- Task to complete
All lines of the material that contain "bias" must be copied out.

———

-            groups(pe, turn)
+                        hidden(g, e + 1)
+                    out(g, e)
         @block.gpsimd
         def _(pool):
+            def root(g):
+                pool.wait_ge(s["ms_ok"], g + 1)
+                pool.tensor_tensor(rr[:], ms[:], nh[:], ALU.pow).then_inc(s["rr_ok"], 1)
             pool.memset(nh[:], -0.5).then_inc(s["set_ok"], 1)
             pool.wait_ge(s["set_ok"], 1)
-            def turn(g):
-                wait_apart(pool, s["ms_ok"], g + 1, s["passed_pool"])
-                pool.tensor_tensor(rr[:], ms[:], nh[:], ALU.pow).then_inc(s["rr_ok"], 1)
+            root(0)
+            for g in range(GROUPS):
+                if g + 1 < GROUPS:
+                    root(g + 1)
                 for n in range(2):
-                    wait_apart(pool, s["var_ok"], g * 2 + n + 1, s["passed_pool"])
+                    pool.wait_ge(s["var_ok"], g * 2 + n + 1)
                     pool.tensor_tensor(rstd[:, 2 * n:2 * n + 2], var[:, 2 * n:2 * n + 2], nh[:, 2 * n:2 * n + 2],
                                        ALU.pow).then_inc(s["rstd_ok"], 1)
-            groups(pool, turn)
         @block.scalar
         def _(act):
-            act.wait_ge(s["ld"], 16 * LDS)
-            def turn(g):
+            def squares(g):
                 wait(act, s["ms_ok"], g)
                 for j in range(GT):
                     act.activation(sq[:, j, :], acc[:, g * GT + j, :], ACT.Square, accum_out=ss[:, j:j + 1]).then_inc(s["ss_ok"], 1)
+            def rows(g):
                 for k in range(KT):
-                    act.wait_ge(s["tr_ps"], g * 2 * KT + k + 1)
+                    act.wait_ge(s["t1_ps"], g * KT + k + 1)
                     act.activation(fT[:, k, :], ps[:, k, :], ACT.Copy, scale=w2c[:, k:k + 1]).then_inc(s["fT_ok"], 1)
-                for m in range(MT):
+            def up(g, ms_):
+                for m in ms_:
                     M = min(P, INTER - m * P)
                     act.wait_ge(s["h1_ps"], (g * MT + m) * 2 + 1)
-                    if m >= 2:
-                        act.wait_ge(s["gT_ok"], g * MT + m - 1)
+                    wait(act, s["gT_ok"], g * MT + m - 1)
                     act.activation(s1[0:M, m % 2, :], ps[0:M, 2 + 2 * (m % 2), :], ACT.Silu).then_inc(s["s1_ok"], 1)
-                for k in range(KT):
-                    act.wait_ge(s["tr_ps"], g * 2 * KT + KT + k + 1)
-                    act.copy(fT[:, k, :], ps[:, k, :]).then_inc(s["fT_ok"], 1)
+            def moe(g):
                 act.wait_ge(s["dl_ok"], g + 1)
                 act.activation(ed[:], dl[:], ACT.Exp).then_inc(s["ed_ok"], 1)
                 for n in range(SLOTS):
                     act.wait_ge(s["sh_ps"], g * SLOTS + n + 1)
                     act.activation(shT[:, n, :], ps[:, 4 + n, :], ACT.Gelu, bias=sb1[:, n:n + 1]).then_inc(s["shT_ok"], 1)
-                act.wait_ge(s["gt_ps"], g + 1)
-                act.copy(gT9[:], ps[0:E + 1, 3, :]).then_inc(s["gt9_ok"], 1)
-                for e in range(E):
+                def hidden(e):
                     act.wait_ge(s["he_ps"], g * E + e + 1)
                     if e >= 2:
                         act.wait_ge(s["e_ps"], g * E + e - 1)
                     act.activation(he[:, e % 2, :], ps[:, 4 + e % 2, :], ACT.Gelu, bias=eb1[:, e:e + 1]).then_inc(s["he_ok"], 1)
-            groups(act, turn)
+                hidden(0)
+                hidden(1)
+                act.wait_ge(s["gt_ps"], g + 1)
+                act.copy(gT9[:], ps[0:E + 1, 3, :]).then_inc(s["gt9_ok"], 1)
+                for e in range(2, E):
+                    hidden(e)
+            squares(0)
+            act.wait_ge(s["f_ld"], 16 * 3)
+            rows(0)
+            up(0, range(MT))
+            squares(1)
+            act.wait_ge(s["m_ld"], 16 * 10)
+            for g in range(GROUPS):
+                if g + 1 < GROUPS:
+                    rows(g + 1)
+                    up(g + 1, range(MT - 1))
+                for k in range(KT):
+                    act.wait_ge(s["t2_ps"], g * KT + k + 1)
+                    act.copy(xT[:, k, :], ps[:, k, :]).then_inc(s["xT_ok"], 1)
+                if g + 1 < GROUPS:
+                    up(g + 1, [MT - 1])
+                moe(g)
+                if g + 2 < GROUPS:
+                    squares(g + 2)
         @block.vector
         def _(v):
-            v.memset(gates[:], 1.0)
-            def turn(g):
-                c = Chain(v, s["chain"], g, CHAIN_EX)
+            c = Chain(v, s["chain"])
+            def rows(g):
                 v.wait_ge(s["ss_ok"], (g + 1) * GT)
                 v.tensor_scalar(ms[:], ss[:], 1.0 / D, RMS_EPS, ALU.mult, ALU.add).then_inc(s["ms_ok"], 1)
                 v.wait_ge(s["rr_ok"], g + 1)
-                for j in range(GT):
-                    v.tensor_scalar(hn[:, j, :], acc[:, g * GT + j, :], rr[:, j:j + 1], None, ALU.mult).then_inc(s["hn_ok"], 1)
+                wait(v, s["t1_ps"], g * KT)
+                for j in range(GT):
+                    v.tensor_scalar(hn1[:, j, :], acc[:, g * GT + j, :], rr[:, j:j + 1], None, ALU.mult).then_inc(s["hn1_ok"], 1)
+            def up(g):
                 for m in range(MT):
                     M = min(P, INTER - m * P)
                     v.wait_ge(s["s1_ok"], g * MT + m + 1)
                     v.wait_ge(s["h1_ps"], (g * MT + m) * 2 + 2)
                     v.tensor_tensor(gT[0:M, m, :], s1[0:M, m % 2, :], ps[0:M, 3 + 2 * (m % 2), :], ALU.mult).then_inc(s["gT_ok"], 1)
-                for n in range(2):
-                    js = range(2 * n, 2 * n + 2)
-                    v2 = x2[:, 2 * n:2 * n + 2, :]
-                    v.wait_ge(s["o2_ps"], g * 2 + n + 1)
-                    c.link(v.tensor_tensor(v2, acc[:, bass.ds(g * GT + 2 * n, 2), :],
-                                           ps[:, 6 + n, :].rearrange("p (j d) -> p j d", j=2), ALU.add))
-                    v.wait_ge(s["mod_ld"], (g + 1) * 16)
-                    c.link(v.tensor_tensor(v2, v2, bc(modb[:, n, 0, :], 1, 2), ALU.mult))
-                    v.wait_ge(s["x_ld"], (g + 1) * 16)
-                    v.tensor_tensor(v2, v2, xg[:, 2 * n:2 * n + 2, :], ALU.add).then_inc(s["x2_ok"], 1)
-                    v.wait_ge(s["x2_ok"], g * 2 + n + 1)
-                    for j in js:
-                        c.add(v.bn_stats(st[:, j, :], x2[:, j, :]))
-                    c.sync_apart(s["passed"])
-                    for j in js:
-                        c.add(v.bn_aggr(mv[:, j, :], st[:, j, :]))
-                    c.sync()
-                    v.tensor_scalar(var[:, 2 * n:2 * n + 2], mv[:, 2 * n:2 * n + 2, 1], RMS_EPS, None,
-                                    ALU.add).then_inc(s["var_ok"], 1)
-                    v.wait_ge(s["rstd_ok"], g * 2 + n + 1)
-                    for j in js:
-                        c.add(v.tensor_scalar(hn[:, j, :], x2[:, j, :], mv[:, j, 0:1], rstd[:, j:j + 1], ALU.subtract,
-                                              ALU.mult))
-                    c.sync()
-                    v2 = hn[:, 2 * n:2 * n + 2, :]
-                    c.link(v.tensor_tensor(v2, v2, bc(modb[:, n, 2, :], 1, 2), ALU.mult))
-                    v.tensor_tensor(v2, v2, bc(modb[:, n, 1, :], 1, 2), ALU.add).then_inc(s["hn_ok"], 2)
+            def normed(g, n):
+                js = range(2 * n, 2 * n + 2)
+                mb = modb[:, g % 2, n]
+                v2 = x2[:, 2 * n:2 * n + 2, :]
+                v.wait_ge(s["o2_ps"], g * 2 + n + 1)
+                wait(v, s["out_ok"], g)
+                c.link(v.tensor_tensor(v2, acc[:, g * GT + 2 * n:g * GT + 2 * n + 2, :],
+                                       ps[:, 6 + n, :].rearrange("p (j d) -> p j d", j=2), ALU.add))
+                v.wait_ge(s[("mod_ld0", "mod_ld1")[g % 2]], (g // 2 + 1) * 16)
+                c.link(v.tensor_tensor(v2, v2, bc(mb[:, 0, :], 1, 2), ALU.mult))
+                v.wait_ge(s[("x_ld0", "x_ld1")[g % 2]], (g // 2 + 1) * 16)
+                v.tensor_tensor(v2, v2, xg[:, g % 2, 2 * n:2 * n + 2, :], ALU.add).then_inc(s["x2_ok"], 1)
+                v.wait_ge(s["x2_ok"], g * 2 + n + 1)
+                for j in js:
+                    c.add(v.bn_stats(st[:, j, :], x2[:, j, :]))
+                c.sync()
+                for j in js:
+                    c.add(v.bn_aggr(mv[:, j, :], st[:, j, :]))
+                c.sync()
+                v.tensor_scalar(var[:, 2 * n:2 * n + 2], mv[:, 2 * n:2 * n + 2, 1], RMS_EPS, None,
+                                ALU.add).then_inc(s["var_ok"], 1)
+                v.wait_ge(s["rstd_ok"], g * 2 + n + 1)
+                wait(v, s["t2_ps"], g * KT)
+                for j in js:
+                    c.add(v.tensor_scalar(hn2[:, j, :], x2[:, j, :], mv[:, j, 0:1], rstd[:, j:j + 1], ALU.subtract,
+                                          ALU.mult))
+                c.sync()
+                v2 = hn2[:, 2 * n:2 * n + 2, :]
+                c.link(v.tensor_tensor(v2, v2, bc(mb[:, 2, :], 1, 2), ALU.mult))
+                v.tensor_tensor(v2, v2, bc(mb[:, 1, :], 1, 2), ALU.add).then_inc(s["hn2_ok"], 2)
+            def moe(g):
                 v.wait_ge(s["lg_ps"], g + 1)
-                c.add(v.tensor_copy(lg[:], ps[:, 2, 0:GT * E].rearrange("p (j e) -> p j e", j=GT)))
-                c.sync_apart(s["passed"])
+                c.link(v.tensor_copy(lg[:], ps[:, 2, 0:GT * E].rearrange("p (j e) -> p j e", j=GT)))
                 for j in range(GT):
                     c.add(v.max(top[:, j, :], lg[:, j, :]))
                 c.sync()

———

- Task solution
                     act.activation(shT[:, n, :], ps[:, 4 + n, :], ACT.Gelu, bias=sb1[:, n:n + 1]).then_inc(s["shT_ok"], 1)
                     act.activation(he[:, e % 2, :], ps[:, 4 + e % 2, :], ACT.Gelu, bias=eb1[:, e:e + 1]).then_inc(s["he_ok"], 1)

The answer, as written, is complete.